A new study has found that divorce, not shared genetic risks or problems such as parental substance abuse, was key to the higher rates of break-ups experienced by the offspring of divorced couples.
This is the first study to look at genetics as a reason in the higher-than-usual divorce rate among children of divorced parents. The researchers found that the parents' divorce itself, played a key role in the failed unions.
Children of divorced parents are roughly twice as likely to see their relationships end in divorce compared to their peers from unbroken families.
Brian D'Onofrio, assistant professor in the Department of Psychological and Brain Sciences at Indiana University Bloomington, said that when a host of variables are taken into consideration, such as genetic risks and socioeconomic factors, the real divorce still accounts for around 66 percent of the increased risk of divorce faced by children of divorced parents.
"This means the transmission is not due to psychological or substance abuse problems that are passed from parents to the offspring. It's something very unique about the separation of one's parents. The societal implications are very important because divorce is such a painful experience for both adults and children. This further suggests that interventions specifically targeted at the consequences of divorce are important for our society," D'Onofrio said.

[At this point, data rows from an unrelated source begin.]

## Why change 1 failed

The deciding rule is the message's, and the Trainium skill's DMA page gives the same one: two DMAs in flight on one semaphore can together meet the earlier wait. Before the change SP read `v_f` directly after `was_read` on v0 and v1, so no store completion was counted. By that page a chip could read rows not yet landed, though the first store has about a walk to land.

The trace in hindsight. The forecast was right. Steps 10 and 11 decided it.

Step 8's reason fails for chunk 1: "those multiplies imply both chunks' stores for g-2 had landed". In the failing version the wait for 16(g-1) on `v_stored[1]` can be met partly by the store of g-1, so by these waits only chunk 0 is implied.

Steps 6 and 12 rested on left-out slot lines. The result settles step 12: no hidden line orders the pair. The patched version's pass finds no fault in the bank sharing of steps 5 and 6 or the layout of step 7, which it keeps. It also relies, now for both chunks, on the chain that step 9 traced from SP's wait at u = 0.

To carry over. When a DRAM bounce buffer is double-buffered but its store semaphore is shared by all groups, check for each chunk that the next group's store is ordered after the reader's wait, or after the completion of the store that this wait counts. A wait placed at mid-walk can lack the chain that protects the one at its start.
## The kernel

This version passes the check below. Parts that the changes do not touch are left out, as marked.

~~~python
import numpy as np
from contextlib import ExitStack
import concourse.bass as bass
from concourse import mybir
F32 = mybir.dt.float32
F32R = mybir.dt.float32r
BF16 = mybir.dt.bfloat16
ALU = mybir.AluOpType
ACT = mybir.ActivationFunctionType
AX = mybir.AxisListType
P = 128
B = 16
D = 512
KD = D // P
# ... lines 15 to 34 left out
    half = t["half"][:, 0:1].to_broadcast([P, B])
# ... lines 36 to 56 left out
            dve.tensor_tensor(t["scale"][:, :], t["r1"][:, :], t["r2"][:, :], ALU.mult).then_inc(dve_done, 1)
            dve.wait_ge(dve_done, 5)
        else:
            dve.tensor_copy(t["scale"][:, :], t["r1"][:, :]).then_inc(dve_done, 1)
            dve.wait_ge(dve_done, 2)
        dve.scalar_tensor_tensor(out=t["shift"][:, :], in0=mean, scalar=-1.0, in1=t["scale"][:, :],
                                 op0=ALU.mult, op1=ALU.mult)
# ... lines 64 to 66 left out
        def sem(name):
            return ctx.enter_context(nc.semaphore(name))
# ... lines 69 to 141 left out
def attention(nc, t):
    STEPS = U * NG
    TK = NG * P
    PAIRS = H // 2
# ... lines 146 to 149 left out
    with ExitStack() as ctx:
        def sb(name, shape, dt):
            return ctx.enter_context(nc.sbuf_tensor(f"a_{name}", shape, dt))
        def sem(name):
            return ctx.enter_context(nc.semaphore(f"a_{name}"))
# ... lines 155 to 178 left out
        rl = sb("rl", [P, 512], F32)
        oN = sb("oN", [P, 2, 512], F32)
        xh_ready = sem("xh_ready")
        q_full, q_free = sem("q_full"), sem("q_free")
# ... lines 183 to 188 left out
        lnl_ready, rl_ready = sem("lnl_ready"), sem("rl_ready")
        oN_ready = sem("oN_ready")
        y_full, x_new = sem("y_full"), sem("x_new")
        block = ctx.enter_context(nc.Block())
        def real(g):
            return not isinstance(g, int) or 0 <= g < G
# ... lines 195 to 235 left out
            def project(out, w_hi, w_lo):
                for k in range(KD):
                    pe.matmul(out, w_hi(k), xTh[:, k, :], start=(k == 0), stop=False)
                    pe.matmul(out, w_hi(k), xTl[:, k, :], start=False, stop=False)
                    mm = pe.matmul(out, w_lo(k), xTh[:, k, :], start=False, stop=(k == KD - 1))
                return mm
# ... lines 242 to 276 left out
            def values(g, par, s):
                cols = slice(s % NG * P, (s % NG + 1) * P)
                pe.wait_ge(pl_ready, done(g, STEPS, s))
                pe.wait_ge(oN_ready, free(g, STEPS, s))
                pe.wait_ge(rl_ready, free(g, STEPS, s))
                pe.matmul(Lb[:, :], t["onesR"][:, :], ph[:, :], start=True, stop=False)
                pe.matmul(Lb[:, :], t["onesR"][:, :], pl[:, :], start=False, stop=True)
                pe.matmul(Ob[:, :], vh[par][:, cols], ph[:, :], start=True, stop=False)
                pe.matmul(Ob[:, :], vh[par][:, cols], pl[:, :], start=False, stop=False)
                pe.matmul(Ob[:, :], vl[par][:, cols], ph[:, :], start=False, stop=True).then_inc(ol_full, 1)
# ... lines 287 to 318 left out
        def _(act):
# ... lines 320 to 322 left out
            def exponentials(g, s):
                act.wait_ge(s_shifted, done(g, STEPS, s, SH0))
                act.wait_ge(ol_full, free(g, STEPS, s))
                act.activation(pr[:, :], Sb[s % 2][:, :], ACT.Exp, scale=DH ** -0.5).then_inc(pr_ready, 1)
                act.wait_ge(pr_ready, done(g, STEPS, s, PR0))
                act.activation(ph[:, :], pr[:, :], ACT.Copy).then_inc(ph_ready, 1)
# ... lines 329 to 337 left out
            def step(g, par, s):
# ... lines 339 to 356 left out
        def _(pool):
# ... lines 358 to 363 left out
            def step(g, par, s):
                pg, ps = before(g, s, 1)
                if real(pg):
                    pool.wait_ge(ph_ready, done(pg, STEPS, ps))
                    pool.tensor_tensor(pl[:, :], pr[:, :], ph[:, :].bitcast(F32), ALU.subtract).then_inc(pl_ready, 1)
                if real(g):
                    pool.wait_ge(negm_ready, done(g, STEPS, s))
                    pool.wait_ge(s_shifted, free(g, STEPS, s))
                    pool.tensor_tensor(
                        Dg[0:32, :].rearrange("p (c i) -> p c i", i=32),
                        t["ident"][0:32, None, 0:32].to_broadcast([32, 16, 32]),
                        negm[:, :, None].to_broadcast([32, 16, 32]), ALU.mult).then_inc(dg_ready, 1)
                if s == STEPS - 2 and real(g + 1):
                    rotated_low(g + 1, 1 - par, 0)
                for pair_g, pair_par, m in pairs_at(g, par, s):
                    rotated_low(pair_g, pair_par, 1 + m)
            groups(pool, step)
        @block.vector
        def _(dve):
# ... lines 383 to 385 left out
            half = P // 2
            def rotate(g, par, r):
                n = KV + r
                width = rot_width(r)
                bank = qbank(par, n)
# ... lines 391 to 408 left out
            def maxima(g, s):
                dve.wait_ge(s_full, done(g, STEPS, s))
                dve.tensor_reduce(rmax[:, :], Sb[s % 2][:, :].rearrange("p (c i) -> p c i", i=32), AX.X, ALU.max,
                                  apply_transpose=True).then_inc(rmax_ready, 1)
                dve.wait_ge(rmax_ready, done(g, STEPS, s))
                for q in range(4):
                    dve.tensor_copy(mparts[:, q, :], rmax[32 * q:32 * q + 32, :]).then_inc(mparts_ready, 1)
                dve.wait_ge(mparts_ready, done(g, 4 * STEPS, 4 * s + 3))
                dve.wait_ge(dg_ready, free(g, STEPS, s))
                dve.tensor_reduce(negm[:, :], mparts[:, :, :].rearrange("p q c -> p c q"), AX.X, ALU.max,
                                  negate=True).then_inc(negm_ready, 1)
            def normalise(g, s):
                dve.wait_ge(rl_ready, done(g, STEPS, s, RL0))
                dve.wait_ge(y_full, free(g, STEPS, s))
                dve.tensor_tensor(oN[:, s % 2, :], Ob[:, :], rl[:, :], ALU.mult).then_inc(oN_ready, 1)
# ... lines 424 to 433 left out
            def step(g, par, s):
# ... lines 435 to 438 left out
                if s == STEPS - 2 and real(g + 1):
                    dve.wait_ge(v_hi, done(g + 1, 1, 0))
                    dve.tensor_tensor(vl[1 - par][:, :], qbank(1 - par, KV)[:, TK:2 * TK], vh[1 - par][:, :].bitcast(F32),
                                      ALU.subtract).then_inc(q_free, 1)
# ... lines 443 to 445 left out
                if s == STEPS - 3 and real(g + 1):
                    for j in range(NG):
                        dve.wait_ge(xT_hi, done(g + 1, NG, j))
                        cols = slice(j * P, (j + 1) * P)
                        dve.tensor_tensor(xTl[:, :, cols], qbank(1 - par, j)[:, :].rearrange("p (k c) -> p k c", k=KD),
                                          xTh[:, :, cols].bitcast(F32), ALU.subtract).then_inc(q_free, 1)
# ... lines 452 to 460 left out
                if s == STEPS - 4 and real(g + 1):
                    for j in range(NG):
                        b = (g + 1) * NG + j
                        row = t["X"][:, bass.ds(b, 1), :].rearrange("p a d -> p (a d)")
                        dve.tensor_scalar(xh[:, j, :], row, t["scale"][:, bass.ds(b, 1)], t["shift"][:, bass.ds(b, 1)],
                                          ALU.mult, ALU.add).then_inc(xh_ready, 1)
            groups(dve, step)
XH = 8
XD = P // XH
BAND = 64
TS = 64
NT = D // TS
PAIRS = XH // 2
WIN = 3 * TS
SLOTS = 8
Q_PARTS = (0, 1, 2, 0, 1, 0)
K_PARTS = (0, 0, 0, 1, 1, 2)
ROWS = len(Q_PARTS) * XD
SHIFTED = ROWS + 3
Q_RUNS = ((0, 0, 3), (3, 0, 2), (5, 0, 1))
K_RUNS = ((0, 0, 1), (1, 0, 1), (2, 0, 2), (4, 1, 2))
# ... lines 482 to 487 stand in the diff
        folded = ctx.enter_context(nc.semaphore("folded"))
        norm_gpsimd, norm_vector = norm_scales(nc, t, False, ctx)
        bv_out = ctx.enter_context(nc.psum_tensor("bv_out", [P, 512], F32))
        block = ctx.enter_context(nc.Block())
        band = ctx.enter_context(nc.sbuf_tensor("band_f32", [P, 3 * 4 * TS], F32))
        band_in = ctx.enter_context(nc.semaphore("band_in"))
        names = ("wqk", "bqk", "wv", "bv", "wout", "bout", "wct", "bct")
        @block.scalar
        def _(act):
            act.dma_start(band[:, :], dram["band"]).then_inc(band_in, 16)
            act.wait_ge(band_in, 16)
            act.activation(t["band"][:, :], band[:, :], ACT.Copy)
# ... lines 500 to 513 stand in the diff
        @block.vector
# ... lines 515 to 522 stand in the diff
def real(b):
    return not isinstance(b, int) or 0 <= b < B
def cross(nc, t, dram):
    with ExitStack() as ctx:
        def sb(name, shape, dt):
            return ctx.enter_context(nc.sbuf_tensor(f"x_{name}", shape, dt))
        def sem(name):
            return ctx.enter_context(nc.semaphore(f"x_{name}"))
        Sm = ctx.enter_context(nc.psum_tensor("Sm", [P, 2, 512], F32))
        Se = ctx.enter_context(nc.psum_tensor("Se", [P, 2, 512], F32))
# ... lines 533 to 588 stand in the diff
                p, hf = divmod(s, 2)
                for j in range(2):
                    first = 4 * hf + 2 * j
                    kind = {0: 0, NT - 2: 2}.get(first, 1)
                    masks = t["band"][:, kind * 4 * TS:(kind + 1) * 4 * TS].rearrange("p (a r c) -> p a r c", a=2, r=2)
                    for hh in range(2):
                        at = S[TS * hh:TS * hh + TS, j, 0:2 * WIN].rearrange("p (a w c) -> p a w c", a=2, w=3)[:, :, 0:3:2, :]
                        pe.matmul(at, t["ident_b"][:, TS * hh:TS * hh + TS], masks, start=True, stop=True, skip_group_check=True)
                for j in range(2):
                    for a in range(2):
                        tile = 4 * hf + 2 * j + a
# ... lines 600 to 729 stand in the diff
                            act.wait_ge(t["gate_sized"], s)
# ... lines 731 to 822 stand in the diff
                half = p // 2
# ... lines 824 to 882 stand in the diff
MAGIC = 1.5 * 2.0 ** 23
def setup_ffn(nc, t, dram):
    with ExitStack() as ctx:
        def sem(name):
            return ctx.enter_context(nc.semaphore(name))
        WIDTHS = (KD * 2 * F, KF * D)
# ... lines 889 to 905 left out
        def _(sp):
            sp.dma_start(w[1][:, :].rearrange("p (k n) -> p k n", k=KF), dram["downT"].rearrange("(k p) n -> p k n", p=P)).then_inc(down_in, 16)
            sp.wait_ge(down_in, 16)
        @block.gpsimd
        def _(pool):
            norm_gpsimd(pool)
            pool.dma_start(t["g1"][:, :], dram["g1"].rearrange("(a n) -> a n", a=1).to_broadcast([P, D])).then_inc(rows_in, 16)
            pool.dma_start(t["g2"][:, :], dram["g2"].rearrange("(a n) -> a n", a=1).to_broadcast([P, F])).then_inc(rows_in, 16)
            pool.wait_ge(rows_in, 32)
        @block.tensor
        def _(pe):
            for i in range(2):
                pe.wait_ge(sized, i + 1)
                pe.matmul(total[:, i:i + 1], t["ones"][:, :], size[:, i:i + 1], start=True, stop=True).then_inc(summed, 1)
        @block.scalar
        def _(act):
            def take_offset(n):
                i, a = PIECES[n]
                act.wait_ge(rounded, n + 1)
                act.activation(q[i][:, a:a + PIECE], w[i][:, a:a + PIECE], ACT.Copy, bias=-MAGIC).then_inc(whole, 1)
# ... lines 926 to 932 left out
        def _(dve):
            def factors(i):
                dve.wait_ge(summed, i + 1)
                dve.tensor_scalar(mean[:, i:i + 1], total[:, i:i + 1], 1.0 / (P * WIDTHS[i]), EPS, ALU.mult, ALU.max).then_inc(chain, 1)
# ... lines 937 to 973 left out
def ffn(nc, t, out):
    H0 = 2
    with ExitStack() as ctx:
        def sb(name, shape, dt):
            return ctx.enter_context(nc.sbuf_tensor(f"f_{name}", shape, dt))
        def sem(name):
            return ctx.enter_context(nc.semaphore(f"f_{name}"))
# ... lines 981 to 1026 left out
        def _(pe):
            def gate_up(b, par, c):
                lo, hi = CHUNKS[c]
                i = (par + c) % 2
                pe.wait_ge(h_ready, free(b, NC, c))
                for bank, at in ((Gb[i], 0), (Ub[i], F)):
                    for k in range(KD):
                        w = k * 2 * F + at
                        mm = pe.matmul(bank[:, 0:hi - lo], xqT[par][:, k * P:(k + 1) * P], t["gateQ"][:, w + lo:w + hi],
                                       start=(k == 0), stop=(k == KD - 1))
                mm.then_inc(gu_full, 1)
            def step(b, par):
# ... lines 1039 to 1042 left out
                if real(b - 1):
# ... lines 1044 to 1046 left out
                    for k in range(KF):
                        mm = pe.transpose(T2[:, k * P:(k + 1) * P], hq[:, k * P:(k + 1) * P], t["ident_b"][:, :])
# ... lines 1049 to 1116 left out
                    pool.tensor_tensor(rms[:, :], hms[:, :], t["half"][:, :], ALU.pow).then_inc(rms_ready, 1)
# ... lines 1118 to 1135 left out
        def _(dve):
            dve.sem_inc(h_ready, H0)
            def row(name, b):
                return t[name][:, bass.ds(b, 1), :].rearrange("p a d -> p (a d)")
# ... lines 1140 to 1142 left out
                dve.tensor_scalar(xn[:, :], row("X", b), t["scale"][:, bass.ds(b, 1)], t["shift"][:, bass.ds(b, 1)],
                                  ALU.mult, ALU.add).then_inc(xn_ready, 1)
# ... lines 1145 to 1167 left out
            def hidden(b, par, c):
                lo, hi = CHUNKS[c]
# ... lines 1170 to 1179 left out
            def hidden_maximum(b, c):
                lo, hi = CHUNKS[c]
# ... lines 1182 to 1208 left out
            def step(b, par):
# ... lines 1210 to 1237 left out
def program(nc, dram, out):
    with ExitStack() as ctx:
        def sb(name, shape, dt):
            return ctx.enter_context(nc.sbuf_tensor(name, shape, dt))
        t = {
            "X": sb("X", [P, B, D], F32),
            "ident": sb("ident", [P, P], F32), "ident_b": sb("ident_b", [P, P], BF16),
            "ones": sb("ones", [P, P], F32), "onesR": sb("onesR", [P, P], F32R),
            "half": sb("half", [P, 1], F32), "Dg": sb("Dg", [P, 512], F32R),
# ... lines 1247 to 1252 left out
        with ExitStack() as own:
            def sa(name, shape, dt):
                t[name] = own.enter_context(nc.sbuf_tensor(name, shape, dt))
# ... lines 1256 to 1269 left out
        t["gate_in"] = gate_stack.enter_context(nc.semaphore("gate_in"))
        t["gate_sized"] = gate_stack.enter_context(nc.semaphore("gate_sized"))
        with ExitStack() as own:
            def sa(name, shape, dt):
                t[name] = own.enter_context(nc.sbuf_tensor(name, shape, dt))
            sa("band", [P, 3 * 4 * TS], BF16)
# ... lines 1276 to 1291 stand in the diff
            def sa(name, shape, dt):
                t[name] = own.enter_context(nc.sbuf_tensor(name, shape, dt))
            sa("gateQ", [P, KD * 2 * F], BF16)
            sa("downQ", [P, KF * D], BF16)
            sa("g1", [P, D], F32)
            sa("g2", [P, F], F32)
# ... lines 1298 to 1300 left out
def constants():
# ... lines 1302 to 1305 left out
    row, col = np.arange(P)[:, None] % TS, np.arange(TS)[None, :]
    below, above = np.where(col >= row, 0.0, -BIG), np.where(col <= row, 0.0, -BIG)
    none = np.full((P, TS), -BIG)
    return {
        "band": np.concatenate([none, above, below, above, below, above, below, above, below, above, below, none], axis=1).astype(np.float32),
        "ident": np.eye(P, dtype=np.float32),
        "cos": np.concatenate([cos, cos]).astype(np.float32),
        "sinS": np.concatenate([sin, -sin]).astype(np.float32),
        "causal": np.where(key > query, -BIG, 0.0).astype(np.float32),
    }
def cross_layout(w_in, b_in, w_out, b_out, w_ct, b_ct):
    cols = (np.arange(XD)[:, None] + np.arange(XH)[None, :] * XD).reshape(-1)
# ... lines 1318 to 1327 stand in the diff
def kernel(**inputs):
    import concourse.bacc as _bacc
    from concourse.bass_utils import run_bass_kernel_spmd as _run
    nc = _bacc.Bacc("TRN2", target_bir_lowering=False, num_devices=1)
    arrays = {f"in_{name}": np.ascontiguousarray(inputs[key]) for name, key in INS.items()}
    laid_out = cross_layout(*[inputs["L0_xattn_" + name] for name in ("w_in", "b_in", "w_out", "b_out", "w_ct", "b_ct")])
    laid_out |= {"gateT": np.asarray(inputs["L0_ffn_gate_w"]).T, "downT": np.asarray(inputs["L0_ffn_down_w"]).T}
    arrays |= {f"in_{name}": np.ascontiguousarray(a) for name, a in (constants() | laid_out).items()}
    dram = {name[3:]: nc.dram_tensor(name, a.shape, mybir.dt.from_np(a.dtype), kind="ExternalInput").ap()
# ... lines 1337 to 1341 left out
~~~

D'Onofrio's findings appear in the August issue of Journal of Marriage and Family Research.
The researchers used a new research design, the study of the children of twins, to assess assumptions in traditional family studies. The design helps explore the role that genetic and environmental factors play when studying how parents influence their offspring.
D'Onofrio said the findings are important in light of the national debate about the meaning of marriage.
"This study, because it tested a lot of the assumptions of previous research, further supports the conclusion that if we reduce parental divorce or its impact on children, that we can reduce the number of divorces in our society in future generations," D'Onofrio said.
The study tests assumptions and rules out potential causes, but it does not identify why children of divorced parents experience the bigger risk. Previous studies, he said, point to a lack of commitment among these offspring. But he cautioned that not all children of divorced parents should be painted with the same brush.